Data for this task Block Start

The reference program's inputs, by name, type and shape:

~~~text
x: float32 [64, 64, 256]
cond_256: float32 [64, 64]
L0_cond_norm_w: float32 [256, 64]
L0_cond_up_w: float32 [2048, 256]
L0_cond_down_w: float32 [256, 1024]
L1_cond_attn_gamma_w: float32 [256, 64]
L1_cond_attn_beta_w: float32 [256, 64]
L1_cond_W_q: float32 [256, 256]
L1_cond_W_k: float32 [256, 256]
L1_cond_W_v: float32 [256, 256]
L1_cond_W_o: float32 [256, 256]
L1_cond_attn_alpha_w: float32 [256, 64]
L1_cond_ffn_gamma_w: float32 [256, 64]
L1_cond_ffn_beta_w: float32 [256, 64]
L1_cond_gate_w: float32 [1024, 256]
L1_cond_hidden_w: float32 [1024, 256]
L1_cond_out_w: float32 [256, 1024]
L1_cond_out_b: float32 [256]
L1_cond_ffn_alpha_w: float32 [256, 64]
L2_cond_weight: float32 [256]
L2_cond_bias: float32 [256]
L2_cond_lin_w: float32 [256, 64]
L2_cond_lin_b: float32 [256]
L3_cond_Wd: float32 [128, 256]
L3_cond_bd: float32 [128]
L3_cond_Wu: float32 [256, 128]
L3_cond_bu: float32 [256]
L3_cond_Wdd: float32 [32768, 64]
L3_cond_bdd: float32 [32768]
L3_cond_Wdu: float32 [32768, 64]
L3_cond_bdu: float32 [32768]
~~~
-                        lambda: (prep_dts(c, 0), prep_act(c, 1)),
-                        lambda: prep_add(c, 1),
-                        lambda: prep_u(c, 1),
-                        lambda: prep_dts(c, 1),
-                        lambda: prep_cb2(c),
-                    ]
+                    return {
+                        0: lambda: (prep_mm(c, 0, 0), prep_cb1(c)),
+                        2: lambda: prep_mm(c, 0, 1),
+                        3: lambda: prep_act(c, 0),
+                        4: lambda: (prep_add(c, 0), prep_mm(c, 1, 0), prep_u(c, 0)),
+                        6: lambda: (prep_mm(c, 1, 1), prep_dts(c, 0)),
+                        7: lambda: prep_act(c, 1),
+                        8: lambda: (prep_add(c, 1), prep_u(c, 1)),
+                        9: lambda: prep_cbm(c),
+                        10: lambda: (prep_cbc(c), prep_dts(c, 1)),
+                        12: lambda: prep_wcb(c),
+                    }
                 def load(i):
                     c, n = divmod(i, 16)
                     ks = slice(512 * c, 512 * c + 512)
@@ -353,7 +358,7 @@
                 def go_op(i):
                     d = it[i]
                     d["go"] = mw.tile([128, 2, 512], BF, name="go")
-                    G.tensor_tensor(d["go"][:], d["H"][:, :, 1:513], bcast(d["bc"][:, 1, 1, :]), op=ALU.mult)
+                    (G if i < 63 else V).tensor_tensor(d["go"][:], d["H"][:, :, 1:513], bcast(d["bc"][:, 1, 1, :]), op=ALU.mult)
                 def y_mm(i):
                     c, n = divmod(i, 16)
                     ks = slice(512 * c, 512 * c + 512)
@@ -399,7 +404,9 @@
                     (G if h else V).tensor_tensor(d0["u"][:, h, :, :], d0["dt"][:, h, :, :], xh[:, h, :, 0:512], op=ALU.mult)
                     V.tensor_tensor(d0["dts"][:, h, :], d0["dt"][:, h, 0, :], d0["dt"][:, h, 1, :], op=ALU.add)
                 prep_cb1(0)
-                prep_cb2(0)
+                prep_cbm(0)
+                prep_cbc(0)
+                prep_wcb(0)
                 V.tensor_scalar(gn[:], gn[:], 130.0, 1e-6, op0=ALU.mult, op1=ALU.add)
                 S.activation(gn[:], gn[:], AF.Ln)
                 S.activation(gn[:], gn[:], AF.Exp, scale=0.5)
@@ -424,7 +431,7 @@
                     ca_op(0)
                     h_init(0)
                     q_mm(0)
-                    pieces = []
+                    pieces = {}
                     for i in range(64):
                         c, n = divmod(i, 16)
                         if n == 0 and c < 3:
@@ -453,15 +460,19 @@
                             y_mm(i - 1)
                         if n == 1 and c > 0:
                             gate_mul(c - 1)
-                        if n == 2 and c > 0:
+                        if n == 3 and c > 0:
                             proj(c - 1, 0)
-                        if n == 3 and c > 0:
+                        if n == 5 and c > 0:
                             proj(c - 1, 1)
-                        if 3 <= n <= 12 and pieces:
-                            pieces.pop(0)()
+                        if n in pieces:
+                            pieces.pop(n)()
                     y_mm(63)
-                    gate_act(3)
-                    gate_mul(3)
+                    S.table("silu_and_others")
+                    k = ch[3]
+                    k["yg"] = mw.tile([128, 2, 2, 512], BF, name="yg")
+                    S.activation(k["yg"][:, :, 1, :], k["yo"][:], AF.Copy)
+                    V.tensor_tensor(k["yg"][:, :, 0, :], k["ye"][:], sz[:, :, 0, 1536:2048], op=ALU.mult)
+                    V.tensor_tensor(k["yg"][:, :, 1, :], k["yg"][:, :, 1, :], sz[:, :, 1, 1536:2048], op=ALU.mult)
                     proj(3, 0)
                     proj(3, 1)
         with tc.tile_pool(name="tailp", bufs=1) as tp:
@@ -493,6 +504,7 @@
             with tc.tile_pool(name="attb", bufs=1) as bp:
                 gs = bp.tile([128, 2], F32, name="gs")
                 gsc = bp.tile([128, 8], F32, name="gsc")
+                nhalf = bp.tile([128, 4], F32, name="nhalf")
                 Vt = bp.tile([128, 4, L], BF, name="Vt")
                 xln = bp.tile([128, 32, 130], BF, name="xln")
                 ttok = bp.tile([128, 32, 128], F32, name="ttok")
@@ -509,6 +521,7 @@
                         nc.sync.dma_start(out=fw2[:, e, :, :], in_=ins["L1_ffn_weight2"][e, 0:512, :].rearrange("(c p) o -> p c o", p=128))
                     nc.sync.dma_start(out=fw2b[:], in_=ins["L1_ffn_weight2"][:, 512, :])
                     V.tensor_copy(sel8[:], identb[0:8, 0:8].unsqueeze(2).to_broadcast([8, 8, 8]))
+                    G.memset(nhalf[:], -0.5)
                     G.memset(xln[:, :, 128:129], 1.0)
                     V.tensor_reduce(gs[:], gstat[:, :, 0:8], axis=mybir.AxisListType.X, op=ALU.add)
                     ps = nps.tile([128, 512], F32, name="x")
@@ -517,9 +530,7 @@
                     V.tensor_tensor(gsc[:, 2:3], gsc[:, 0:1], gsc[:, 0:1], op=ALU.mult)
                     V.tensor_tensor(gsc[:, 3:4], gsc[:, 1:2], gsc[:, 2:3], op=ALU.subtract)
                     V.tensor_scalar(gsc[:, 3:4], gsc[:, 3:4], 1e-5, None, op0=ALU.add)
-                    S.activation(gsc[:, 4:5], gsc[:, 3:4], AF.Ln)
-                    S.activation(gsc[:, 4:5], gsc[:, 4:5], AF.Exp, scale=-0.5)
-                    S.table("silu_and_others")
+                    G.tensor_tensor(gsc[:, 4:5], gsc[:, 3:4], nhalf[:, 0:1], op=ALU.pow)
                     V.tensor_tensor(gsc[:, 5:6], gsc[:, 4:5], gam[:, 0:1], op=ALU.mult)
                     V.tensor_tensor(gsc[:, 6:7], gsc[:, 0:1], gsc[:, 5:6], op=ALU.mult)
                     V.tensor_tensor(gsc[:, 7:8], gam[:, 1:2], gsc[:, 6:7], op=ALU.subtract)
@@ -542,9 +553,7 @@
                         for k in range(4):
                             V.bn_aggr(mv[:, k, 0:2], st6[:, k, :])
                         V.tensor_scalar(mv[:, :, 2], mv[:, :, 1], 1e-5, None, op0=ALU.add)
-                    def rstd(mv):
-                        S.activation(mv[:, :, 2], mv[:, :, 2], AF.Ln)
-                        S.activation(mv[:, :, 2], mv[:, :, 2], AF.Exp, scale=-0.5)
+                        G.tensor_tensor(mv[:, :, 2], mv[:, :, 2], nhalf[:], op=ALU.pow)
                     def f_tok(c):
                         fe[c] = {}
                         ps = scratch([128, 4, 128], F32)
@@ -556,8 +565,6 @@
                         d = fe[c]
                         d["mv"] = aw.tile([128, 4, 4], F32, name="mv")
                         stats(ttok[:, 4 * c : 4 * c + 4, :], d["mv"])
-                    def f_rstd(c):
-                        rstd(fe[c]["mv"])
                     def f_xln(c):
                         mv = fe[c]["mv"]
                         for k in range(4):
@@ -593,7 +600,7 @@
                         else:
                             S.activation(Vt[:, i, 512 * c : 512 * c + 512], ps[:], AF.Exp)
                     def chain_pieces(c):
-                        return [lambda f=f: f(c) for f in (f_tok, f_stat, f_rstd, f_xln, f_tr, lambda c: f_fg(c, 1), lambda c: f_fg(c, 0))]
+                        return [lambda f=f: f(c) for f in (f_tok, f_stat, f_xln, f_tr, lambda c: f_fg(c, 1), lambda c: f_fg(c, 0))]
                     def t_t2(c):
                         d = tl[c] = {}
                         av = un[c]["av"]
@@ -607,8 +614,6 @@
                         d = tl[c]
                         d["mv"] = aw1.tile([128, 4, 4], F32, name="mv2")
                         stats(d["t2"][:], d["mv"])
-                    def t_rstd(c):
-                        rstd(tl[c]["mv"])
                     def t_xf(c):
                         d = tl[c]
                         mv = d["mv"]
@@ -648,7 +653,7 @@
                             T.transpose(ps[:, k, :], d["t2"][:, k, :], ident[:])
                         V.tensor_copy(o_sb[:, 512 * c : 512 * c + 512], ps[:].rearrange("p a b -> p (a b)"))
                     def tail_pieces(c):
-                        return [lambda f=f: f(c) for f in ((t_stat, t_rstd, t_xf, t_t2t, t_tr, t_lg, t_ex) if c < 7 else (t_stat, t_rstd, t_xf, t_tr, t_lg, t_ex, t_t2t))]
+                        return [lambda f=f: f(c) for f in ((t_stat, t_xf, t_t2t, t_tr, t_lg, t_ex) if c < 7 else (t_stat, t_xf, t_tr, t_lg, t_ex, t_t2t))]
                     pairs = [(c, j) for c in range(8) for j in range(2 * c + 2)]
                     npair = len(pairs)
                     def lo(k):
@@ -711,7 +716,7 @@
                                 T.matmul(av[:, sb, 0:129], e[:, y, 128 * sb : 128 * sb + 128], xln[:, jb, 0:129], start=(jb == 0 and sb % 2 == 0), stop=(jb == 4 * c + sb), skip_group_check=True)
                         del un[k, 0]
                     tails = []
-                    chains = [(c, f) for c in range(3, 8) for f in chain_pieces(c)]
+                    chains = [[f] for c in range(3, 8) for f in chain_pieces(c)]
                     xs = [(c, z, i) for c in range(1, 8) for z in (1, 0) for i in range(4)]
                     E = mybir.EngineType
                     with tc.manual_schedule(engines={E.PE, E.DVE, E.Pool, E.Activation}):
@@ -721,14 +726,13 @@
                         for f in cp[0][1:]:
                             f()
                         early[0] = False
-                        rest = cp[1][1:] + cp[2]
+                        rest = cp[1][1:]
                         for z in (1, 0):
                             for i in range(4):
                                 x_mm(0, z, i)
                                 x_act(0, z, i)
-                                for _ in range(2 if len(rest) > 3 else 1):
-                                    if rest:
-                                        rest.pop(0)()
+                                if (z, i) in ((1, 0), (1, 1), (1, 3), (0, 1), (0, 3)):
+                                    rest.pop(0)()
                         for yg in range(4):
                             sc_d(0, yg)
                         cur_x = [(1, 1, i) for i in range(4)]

Data for this task Block End

### [Task instructions]
Could you restate, word for word, the lines above from the one with "L3_cond_bdd: float32 [32768]" to the one with "-399,7 +404,9 @@", both included?

### [Answer space]
L3_cond_bdd: float32 [32768]
L3_cond_Wdu: float32 [32768, 64]
L3_cond_bdu: float32 [32768]
~~~
-                        lambda: (prep_dts(c, 0), prep_act(c, 1)),
-                        lambda: prep_add(c, 1),
-                        lambda: prep_u(c, 1),
-                        lambda: prep_dts(c, 1),
-                        lambda: prep_cb2(c),
-                    ]
+                    return {
+                        0: lambda: (prep_mm(c, 0, 0), prep_cb1(c)),
+                        2: lambda: prep_mm(c, 0, 1),
+                        3: lambda: prep_act(c, 0),
+                        4: lambda: (prep_add(c, 0), prep_mm(c, 1, 0), prep_u(c, 0)),
+                        6: lambda: (prep_mm(c, 1, 1), prep_dts(c, 0)),
+                        7: lambda: prep_act(c, 1),
+                        8: lambda: (prep_add(c, 1), prep_u(c, 1)),
+                        9: lambda: prep_cbm(c),
+                        10: lambda: (prep_cbc(c), prep_dts(c, 1)),
+                        12: lambda: prep_wcb(c),
+                    }
                 def load(i):
                     c, n = divmod(i, 16)
                     ks = slice(512 * c, 512 * c + 512)
@@ -353,7 +358,7 @@
                 def go_op(i):
                     d = it[i]
                     d["go"] = mw.tile([128, 2, 512], BF, name="go")
-                    G.tensor_tensor(d["go"][:], d["H"][:, :, 1:513], bcast(d["bc"][:, 1, 1, :]), op=ALU.mult)
+                    (G if i < 63 else V).tensor_tensor(d["go"][:], d["H"][:, :, 1:513], bcast(d["bc"][:, 1, 1, :]), op=ALU.mult)
                 def y_mm(i):
                     c, n = divmod(i, 16)
                     ks = slice(512 * c, 512 * c + 512)
@@ -399,7 +404,9 @@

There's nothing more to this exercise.